=== Task brief ===
Once the line with "3089.0 us (69%) |" is found in the entries below, repeat it and each following line exactly, up to and including the line with "### What was predicted before the run?". Add no other lines.

[Records from a data collection]
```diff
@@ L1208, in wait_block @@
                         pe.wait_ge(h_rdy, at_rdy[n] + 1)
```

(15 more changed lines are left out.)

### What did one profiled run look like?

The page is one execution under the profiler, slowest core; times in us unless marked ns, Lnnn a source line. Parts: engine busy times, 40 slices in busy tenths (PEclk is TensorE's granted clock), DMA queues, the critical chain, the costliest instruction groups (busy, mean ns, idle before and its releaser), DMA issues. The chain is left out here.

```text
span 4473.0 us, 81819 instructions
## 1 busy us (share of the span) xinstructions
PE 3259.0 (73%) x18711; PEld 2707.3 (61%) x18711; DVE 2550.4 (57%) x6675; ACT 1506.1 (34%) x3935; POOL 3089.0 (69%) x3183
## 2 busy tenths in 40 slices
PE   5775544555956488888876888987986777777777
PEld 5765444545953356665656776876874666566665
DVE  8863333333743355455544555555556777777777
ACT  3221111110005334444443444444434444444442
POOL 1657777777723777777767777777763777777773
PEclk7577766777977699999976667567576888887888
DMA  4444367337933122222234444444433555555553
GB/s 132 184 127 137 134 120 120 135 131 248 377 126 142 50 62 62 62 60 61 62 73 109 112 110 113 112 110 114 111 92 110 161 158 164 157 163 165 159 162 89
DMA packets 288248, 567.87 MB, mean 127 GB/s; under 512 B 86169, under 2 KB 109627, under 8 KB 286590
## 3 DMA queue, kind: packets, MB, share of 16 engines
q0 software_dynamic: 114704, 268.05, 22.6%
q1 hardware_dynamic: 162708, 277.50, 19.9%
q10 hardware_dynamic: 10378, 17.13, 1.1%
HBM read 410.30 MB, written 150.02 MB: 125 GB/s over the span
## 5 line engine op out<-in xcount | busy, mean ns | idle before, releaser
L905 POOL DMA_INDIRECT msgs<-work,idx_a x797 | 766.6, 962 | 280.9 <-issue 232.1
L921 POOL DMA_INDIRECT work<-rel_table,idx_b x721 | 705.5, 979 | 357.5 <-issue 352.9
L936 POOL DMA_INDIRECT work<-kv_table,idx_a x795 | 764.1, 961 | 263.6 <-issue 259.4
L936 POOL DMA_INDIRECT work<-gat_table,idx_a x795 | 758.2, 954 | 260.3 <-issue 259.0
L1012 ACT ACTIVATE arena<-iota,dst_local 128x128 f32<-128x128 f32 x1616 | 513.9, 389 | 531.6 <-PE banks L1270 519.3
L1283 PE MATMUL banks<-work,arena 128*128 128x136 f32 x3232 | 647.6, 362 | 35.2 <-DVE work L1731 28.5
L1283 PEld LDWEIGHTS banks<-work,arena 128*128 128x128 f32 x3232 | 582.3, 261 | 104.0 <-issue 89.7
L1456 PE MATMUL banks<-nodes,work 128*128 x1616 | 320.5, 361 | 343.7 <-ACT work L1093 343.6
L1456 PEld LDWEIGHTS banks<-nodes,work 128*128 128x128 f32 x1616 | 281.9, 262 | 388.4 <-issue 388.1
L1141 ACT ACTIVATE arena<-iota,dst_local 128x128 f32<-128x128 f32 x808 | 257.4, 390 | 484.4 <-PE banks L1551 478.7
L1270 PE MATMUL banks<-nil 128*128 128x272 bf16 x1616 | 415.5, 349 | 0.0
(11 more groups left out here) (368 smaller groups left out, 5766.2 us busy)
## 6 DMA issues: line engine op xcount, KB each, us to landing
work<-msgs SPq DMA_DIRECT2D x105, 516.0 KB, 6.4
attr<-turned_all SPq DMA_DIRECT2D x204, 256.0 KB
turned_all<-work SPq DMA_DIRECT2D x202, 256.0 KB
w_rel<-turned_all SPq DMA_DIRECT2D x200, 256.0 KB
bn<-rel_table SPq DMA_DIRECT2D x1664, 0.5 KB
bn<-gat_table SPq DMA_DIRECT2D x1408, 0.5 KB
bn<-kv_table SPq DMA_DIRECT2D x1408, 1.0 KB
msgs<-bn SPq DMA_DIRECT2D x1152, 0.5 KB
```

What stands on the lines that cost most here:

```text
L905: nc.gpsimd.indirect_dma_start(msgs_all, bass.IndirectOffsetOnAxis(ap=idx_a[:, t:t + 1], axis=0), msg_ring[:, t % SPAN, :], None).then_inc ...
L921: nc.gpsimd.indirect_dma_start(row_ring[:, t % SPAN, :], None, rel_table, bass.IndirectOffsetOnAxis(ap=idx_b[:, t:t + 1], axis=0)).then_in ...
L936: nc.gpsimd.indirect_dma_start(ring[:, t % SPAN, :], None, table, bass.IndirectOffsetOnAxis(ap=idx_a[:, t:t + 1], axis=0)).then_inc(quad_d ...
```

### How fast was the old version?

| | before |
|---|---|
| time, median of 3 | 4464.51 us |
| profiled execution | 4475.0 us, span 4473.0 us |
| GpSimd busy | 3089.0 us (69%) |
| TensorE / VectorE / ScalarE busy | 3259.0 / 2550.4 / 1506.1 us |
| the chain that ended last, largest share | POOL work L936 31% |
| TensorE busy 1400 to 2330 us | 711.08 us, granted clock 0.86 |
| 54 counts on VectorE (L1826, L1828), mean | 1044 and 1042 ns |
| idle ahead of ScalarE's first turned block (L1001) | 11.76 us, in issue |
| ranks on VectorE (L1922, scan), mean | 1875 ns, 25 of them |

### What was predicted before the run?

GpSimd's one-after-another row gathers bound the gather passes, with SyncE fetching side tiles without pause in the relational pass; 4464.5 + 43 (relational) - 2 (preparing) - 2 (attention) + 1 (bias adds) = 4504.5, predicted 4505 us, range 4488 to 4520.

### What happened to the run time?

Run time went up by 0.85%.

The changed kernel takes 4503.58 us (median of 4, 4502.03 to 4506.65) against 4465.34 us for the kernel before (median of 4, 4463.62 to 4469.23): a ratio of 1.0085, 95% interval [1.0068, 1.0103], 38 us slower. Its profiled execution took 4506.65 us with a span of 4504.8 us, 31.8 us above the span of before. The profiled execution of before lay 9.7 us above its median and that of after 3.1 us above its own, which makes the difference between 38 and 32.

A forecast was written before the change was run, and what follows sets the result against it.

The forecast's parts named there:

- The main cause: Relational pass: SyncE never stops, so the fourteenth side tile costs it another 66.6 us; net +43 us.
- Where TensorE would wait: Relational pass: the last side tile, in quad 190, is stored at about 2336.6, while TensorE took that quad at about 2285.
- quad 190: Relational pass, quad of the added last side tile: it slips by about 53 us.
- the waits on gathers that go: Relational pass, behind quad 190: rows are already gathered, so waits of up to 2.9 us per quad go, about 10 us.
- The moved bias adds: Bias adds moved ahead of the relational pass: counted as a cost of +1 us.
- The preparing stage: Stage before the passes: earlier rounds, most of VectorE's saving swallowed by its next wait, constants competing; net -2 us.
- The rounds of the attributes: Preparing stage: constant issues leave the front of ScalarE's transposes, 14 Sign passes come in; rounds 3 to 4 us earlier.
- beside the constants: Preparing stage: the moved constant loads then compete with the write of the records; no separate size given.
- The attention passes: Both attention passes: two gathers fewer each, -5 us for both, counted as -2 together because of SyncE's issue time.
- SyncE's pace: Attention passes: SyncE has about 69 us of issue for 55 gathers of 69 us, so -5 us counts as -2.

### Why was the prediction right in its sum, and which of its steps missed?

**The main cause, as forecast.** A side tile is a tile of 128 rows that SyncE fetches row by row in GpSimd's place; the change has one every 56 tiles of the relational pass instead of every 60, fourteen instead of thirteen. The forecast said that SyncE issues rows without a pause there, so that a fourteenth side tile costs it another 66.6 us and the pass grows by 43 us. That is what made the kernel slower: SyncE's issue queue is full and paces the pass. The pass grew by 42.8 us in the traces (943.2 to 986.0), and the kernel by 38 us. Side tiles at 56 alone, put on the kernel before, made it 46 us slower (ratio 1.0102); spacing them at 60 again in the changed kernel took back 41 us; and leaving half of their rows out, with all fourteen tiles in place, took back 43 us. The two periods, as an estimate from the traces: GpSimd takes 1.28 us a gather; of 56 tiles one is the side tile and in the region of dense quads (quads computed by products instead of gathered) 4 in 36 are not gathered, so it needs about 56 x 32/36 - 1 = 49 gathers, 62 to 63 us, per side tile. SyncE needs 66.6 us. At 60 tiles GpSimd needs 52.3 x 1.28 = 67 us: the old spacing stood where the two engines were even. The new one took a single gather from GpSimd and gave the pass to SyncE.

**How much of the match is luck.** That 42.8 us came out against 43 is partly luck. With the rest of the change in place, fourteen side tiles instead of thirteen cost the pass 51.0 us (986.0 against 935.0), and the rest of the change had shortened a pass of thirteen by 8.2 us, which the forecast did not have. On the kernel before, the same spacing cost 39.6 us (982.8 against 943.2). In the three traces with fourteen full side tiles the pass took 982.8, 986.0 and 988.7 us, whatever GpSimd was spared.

=== Task answer ===
| GpSimd busy | 3089.0 us (69%) |
| TensorE / VectorE / ScalarE busy | 3259.0 / 2550.4 / 1506.1 us |
| the chain that ended last, largest share | POOL work L936 31% |
| TensorE busy 1400 to 2330 us | 711.08 us, granted clock 0.86 |
| 54 counts on VectorE (L1826, L1828), mean | 1044 and 1042 ns |
| idle ahead of ScalarE's first turned block (L1001) | 11.76 us, in issue |
| ranks on VectorE (L1922, scan), mean | 1875 ns, 25 of them |

### What was predicted before the run?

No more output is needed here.